Ray Goff, Jim Donnan and Mark Richt, good men all, had their fair shares of golden moments as coach of the Georgia Bulldogs. After the heady days of the early 1980s, they also taught us how losing felt.
I needed that coping skill Saturday as I watched the Dawgs bring their C-minus game to the Benz and lose to Alabama 27-24.
Since Kirby Smart arrived in Athens, we haven’t lost much. He fielded his first team in 2016 and that unit went 8-5. Since then, the Dawgs have gone 85-11 and won back-to-back national titles.
There were high hopes for a unprecedented third straight title but those died with the Bama loss.
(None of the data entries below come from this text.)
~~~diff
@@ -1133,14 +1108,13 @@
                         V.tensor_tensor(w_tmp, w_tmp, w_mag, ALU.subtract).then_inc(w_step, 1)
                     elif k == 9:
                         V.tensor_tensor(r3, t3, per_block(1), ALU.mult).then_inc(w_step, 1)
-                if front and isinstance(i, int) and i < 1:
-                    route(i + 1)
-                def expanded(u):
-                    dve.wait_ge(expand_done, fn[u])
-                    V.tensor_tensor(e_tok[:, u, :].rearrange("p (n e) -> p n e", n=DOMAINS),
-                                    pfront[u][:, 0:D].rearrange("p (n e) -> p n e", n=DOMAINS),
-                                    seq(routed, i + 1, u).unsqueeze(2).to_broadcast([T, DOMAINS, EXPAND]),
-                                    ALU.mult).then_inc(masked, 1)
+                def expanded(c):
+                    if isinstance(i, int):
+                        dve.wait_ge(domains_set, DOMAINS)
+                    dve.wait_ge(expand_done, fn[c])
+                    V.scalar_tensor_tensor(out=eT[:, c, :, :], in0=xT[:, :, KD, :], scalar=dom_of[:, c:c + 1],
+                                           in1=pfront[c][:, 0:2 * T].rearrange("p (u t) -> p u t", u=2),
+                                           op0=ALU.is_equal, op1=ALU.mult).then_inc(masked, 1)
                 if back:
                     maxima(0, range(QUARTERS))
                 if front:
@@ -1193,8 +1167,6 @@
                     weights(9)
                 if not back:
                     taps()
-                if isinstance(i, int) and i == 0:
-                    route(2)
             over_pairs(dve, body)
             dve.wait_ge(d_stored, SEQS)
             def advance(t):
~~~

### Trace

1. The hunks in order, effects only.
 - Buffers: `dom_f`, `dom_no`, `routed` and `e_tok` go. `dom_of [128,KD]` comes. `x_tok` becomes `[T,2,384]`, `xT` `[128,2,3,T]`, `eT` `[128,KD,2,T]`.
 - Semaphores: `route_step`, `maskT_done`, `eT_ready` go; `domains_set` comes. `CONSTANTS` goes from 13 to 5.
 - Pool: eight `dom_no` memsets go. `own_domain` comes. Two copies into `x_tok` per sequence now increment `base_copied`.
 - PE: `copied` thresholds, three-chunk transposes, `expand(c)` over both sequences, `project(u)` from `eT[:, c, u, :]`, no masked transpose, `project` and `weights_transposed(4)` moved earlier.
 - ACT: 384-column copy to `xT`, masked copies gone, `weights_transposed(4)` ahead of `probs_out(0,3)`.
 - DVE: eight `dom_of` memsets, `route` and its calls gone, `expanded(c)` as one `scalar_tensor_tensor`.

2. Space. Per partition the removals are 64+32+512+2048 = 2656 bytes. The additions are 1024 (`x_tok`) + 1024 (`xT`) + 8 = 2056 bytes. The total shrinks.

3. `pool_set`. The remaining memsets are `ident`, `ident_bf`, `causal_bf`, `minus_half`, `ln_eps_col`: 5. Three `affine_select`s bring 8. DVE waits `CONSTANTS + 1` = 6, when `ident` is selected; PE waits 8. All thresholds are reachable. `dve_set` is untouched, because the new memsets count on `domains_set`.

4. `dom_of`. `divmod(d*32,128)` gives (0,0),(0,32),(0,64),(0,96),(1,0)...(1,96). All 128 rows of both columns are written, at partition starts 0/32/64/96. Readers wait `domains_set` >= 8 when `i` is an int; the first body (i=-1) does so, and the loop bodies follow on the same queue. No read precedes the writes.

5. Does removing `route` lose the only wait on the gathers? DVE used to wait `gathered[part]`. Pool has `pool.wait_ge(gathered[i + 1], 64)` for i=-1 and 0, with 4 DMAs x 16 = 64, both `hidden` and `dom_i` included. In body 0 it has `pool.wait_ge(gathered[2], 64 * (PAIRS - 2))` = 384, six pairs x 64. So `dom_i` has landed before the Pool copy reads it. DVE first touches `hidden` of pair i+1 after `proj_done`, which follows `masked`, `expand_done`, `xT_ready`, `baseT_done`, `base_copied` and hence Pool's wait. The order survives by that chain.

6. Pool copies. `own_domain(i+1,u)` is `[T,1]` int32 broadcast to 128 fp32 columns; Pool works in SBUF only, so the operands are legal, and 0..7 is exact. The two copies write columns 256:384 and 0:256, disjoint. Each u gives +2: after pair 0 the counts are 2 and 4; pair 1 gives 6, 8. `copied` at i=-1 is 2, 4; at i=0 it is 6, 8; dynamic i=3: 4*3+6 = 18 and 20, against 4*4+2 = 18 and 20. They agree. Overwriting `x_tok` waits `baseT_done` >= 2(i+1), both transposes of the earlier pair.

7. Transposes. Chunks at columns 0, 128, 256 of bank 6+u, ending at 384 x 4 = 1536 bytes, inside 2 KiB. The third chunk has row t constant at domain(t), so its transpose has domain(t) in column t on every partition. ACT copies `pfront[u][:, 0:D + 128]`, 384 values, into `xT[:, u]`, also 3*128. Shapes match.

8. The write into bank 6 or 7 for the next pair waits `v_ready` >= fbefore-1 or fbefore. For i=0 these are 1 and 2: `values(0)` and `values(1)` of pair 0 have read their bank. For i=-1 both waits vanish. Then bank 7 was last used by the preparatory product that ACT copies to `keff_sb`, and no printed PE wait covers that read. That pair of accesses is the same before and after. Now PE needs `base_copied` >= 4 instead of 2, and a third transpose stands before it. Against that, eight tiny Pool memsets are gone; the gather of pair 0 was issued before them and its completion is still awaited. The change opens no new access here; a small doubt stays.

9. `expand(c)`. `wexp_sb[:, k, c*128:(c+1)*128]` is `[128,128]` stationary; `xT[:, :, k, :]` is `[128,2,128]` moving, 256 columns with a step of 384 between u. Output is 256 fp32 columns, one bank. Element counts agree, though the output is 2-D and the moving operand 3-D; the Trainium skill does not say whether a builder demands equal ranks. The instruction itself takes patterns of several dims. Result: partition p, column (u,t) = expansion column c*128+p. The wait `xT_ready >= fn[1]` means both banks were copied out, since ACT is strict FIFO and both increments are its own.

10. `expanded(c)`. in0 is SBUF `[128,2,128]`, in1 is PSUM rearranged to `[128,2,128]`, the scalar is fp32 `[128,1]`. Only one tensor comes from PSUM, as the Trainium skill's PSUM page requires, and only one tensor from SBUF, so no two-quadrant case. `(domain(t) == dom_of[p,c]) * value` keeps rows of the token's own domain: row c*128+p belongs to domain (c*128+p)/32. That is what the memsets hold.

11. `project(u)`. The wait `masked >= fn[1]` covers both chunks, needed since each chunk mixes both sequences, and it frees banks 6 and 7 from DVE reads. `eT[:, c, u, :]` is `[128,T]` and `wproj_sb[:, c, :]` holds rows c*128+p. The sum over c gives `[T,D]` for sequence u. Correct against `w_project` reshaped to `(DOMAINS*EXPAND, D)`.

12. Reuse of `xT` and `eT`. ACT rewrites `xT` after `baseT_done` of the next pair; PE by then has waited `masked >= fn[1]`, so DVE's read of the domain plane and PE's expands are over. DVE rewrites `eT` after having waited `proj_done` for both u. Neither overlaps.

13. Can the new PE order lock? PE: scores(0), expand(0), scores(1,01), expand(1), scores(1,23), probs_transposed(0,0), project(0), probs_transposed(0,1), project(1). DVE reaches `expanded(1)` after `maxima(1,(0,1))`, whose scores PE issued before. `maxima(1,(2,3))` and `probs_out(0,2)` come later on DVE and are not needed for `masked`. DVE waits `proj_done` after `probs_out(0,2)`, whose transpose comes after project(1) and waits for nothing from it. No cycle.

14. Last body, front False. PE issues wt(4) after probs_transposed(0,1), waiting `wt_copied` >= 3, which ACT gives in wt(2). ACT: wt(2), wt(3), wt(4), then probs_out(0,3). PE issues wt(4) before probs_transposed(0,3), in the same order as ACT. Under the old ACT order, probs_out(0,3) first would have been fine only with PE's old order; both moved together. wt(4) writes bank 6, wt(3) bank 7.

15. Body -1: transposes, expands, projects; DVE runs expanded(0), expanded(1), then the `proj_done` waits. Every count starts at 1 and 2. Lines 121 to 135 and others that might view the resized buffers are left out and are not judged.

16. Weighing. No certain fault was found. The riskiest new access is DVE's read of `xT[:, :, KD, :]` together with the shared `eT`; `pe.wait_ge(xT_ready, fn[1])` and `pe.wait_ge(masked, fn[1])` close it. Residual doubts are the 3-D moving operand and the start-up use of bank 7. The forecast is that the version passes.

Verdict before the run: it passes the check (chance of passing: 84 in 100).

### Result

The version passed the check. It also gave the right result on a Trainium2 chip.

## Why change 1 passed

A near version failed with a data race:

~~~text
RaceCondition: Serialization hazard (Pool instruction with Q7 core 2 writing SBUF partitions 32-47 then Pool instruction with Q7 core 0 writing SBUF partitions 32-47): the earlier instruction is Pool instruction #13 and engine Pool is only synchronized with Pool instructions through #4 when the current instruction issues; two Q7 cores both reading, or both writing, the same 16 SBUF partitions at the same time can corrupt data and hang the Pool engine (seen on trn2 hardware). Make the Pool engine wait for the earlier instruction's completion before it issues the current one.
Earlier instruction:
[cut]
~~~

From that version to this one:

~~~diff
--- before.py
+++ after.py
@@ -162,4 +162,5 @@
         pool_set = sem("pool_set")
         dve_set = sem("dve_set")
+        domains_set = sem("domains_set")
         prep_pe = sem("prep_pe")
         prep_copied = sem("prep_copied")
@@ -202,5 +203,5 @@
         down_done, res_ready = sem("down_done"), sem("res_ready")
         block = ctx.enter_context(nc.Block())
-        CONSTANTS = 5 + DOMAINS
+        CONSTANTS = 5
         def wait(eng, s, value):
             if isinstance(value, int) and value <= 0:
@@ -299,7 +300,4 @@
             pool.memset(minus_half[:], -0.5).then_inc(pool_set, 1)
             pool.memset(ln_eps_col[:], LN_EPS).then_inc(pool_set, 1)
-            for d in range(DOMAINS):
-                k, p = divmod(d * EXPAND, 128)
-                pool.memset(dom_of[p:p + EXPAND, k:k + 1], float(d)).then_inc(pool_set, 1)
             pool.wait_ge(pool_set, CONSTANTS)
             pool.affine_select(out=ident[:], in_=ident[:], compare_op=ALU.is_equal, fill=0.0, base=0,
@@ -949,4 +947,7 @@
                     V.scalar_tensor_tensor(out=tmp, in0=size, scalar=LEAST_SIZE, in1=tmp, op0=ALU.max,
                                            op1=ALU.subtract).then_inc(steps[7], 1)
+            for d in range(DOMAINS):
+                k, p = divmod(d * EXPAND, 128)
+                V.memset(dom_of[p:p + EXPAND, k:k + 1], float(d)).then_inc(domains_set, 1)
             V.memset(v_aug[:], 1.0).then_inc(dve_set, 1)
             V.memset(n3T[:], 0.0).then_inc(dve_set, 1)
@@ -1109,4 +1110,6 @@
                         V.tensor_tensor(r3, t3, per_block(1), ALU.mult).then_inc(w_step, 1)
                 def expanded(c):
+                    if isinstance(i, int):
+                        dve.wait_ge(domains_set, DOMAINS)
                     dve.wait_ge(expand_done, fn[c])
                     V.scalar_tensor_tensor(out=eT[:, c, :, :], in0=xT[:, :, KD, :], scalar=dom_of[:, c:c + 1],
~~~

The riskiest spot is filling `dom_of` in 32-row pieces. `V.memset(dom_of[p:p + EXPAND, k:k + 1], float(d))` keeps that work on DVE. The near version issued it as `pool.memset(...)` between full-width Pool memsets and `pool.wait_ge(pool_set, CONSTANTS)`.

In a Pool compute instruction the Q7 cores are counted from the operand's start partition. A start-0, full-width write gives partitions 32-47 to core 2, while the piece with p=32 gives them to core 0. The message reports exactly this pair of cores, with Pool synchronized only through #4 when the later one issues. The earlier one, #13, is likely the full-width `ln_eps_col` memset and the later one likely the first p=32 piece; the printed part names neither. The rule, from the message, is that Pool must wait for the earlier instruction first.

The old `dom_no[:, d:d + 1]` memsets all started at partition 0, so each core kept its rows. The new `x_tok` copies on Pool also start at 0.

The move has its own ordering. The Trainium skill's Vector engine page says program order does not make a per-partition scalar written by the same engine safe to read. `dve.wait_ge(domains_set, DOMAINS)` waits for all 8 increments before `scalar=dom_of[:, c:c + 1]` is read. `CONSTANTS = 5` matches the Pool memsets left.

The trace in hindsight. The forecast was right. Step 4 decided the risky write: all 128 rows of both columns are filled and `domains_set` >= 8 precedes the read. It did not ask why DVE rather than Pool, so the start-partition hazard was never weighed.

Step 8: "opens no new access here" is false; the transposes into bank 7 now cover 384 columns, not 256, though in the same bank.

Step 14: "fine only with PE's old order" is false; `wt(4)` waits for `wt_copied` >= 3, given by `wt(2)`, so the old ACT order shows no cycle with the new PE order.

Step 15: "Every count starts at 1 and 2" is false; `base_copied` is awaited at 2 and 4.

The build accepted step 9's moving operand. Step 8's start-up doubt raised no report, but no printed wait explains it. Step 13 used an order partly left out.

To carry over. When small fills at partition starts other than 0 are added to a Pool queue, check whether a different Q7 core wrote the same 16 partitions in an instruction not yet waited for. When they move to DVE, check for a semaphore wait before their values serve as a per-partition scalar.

Georgia finished 12-1, was sixth in the final CFP rankings and will play FSU in the Orange Bowl.
Not a bad year but still a quite a sad end to the glorious run we had been on.
Next year, the long-awaited 12-team playoff begins and I don’t see UGA missing that party as long as Smart is at the helm.
Changing gears, I am sorry that I did not show more sympathy to those of you who have dealt with COVID over the last several years. I had managed to dodge it until recently.
One morning I awoke to find I had sweated through my clothes and bedding. My hair was as wet as if I had just gotten out of the shower.
I was trying to get a clean test so I could go to my Mama’s house in Savannah and be with the daughters who were coming in from New York and Nashville and other extended family. So, I took the antiviral Paxlovid which was three pills each morning and three more each evening for five days.
I felt bad before I took the drug but mostly suffered fatigue and a headache. The Paxlovid took away my senses of smell and taste and all my energy but it accomplished its purpose and we had a great family Thanksgiving.
I have never been so fatigued. At the time of this writing, two weeks after testing negative, I still get easily fatigued and have occasional chills or sweats.
If you have not had COVID, I hope you steer clear of it. If you have, please feel free to share your experience.